Merujuk pada data dari berbagai Kementrian dan Lembaga terkait, terdapat 8 sektor yang ditetapkan sebagai prioritas untuk kebutuhan investasi hilirisasi hingga tahun 2040 secara nasional. Mineral dan batubara merupakan sektor pertama yang nilai investasinya diperkirakan mencapai angka USD 431,8 miliar, disusul minyak dan gas bumi dengan nilai investasi mencapai USD 68,1 miliar, serta sektor perkebunan, kelautan, perikanan dan kehutanan yang nilainya mencapai USD 45,4 miliar. Oleh karena itu, dalam kerangka besar transformasi ekonomi nasional, Pemerintah Daerah di level Provinsi dan Kabupaten perlu untuk menyikapi inisiatif ini melalui berbagai pendekatan strategis, inovatif dan relevan yang sejalan dengan payung kebijakan global dan nasional untuk mendukung pengembangan bioekonomi.

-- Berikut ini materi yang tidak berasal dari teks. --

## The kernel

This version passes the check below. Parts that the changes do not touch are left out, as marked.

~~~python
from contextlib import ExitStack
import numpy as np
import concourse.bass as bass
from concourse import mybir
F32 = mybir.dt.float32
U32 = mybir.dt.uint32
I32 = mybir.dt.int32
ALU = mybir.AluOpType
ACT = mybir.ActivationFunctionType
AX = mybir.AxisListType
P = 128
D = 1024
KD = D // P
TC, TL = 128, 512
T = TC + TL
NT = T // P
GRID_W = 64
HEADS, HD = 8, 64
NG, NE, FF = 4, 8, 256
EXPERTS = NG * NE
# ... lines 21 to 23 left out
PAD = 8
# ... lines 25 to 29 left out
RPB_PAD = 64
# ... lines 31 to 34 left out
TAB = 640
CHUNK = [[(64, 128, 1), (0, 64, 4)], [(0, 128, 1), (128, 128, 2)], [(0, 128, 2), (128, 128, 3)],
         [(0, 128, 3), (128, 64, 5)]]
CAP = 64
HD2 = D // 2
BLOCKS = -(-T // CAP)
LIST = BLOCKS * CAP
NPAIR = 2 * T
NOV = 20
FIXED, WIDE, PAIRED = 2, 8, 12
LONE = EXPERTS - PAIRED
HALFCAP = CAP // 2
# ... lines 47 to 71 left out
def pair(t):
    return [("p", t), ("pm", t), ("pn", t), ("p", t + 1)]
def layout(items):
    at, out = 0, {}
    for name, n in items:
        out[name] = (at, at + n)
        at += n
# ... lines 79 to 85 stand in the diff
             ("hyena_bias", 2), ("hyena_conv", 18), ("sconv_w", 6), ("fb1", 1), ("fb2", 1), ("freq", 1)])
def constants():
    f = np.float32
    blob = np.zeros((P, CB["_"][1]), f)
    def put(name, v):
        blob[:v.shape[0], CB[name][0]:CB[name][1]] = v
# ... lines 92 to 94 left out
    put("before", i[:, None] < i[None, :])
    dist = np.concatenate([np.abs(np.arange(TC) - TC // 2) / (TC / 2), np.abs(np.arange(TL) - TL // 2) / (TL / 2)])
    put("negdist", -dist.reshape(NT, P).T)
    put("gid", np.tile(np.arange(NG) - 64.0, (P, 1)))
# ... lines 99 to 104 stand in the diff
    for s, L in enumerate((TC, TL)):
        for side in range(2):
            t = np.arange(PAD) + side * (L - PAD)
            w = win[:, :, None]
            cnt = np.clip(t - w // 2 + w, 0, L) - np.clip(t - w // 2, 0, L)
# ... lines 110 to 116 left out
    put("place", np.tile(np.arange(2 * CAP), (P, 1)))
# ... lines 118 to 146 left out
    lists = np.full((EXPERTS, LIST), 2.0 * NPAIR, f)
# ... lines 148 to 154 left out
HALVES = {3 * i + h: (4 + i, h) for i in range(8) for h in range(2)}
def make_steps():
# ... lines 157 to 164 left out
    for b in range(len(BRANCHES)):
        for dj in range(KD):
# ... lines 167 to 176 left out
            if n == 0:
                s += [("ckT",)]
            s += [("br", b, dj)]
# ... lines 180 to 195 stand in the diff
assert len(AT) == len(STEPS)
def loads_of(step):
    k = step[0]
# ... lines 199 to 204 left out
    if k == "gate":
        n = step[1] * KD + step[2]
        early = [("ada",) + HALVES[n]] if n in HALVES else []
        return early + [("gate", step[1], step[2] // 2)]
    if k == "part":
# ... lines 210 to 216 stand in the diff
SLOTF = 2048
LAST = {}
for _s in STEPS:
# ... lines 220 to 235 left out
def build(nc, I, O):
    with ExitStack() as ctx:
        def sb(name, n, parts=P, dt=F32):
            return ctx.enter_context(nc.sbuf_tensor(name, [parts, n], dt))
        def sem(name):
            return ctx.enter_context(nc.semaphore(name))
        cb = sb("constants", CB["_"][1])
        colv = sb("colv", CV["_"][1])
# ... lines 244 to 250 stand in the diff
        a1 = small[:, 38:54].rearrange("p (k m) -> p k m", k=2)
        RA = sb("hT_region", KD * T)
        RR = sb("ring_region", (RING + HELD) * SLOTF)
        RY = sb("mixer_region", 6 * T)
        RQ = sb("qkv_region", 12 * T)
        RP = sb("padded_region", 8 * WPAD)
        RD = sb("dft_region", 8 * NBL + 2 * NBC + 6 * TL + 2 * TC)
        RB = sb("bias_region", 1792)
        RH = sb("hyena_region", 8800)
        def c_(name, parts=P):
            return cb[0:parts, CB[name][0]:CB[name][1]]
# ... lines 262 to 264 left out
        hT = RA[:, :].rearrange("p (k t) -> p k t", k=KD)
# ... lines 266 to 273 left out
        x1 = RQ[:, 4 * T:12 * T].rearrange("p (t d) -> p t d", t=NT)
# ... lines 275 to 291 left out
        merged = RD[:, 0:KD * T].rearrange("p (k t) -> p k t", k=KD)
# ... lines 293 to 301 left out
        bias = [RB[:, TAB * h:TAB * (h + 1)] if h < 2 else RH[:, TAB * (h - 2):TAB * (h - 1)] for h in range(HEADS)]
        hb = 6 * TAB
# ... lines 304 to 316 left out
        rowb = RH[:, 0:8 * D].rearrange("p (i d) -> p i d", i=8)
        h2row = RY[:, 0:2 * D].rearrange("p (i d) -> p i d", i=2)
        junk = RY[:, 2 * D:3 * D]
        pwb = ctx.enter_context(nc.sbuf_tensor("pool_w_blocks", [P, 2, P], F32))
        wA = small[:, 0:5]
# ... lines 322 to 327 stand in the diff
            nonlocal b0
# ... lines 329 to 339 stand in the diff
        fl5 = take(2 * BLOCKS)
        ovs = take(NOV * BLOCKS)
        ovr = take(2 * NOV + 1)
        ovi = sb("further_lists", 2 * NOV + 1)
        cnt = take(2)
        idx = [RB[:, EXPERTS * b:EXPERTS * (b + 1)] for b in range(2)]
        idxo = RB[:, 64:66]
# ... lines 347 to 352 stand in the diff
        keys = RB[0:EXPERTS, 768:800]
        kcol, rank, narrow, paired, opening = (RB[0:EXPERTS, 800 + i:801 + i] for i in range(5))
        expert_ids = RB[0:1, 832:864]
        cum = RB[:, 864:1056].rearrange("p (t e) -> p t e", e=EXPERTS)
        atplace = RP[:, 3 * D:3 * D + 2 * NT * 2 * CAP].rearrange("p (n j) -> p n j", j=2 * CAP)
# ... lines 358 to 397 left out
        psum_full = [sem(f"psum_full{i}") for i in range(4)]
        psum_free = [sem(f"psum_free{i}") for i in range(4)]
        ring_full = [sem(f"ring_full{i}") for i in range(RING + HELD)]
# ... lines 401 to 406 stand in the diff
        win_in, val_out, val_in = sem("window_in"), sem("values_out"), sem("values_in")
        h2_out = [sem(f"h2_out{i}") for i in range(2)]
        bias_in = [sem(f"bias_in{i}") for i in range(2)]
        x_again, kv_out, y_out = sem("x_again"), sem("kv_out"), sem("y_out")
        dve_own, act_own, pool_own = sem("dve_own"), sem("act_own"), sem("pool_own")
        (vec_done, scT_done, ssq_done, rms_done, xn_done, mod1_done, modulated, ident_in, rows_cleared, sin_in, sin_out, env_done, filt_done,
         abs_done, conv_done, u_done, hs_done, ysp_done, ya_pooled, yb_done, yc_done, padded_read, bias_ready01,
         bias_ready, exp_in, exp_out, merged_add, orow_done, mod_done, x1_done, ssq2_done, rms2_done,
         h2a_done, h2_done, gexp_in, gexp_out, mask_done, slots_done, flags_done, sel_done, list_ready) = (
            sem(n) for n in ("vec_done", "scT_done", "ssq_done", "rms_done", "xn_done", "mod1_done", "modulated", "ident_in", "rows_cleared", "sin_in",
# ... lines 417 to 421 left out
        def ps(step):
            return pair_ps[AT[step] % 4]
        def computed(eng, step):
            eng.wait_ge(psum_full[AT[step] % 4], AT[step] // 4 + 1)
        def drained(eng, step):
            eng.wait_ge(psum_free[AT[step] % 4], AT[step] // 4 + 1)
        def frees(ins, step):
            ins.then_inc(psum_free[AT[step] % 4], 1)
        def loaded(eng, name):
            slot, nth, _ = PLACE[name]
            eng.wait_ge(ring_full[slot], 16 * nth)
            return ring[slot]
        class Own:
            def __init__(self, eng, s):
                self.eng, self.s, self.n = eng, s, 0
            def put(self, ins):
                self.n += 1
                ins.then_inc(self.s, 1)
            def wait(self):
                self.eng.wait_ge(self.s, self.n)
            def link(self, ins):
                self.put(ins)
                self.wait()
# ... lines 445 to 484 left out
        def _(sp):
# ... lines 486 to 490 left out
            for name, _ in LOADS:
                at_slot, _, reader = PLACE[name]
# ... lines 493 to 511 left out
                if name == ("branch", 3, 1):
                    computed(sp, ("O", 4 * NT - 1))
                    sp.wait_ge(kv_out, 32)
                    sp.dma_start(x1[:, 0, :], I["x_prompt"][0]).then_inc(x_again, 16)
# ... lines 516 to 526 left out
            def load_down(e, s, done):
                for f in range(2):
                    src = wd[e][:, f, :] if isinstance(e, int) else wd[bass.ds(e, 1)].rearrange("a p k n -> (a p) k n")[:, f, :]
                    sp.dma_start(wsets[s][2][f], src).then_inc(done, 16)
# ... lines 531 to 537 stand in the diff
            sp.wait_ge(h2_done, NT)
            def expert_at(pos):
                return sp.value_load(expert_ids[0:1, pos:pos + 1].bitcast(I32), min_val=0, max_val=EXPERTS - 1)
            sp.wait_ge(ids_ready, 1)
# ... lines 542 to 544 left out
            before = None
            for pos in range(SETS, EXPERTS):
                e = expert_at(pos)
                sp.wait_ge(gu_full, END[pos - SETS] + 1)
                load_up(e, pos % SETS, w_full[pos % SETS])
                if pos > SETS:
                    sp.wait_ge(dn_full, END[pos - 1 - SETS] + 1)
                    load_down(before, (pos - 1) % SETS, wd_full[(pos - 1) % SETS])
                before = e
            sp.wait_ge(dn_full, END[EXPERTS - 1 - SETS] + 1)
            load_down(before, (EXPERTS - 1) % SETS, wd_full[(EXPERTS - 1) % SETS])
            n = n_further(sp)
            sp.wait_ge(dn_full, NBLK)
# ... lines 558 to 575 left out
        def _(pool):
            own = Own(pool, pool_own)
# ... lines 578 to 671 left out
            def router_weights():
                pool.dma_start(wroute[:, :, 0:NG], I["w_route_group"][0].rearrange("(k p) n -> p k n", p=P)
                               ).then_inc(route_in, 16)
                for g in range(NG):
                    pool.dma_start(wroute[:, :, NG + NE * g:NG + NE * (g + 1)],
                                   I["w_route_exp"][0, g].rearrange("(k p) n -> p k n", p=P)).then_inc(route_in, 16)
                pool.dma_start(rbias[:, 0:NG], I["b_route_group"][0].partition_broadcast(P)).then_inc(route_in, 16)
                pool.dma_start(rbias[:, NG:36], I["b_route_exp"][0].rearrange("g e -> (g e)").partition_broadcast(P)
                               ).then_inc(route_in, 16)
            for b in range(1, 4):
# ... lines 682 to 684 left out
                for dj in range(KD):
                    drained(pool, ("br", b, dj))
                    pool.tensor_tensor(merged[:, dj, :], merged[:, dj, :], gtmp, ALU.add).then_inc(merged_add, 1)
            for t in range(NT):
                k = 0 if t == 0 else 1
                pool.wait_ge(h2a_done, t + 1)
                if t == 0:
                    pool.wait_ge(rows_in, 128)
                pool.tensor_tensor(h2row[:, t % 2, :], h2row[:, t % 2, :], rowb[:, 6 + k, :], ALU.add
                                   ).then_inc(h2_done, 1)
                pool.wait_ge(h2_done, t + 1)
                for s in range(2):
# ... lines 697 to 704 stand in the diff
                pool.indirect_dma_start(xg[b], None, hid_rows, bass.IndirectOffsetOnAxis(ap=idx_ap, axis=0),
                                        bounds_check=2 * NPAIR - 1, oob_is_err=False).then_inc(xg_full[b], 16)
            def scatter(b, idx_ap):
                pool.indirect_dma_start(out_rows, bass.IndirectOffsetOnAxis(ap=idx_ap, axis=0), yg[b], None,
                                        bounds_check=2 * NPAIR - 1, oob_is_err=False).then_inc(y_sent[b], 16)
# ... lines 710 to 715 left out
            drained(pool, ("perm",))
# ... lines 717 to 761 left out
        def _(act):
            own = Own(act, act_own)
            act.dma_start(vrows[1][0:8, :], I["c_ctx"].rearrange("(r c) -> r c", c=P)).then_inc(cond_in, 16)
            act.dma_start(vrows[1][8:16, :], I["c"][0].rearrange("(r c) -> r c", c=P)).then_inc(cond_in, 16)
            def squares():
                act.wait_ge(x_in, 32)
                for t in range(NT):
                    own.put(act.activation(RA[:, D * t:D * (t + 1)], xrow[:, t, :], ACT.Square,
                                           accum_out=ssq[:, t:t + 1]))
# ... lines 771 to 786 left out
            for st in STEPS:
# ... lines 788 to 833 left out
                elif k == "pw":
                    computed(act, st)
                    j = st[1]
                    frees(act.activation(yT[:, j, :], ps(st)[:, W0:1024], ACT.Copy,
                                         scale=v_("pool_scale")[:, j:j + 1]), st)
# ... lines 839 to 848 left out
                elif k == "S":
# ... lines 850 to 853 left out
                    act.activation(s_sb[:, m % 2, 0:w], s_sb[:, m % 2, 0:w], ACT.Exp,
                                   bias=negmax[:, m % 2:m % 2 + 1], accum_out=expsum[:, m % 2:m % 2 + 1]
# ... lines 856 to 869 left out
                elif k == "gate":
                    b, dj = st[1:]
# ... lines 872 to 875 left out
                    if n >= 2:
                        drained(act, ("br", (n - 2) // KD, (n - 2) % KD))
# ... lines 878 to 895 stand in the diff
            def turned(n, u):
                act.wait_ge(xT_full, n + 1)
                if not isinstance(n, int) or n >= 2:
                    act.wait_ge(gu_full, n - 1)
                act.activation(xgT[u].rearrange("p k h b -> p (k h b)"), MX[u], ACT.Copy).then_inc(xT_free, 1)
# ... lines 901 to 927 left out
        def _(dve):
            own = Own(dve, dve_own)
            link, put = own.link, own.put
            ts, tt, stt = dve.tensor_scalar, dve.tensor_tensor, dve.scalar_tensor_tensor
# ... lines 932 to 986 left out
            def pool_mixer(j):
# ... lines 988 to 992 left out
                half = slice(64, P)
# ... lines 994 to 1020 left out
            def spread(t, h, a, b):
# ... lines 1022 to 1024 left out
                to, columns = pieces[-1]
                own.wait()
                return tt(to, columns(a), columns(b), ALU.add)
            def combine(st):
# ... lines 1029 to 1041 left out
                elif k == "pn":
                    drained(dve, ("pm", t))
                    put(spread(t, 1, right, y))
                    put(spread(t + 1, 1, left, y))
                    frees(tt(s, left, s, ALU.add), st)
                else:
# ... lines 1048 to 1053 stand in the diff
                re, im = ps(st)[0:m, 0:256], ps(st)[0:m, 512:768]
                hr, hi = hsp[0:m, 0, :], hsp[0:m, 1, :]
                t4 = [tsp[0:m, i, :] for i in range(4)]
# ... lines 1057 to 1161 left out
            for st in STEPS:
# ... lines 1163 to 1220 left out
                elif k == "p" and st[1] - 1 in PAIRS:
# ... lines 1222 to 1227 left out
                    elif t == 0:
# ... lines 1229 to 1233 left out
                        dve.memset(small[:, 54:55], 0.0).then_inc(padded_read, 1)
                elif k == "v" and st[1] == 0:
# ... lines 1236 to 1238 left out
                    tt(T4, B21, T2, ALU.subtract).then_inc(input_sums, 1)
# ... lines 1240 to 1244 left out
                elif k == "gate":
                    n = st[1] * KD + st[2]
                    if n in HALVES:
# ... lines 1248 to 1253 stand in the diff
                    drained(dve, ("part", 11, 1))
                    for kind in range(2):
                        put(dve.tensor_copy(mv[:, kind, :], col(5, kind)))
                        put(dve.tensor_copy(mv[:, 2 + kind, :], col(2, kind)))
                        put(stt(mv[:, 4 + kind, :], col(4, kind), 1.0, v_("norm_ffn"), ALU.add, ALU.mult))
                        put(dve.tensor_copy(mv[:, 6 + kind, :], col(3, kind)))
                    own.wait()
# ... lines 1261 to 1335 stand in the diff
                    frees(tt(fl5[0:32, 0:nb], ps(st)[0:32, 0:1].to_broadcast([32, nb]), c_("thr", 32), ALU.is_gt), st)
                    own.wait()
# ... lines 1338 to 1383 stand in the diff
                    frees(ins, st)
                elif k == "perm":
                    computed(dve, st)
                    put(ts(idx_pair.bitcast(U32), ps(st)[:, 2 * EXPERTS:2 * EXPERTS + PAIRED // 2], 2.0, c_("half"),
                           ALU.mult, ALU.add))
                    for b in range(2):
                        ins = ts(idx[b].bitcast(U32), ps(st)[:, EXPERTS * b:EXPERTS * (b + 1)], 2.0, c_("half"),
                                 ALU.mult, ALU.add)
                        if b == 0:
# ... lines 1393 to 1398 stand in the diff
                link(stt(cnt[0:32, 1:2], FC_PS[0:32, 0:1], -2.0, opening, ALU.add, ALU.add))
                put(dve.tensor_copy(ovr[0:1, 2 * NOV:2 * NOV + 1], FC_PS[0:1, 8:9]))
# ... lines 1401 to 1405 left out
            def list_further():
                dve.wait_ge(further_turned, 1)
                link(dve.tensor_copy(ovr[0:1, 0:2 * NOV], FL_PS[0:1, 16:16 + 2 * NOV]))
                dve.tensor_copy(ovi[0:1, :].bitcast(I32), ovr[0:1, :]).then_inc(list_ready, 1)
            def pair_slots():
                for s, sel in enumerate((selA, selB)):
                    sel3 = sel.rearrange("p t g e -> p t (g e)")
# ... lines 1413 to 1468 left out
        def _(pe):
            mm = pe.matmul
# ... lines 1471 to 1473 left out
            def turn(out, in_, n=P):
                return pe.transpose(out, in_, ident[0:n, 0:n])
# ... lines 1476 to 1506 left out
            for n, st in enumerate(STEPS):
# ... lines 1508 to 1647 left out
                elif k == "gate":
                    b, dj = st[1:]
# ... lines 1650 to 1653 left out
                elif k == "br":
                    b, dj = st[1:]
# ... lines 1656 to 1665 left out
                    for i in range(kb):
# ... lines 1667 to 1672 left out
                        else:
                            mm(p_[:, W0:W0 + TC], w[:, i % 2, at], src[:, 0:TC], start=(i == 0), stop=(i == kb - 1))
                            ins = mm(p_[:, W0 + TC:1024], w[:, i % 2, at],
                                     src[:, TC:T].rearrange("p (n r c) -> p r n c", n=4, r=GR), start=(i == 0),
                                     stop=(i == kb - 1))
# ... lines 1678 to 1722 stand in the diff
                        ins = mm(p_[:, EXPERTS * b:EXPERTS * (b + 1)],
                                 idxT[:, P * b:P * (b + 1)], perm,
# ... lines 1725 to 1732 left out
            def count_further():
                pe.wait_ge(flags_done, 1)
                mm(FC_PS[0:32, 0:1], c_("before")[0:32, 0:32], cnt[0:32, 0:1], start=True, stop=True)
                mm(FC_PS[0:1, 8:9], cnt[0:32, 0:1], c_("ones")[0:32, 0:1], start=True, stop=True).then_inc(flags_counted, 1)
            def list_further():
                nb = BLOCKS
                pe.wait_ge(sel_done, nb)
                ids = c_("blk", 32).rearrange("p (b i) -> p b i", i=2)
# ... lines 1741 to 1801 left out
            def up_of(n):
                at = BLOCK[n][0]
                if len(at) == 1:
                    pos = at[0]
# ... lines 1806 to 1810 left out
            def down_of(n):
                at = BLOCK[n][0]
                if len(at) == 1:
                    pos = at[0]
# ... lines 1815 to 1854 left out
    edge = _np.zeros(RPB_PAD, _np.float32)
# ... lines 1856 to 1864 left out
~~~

Hal ini dapat dimulai dengan mengintegrasikan bioekonomi ke dalam dokumen perencanaan pembangunan daerah, termasuk untuk mulai mempromosikan Eco-Entrepreneurship, guna mendukung pengembangan usaha mikro, kecil, dan menengah (UMKM) berbasis bioekonomi dengan pendekatan ramah lingkungan.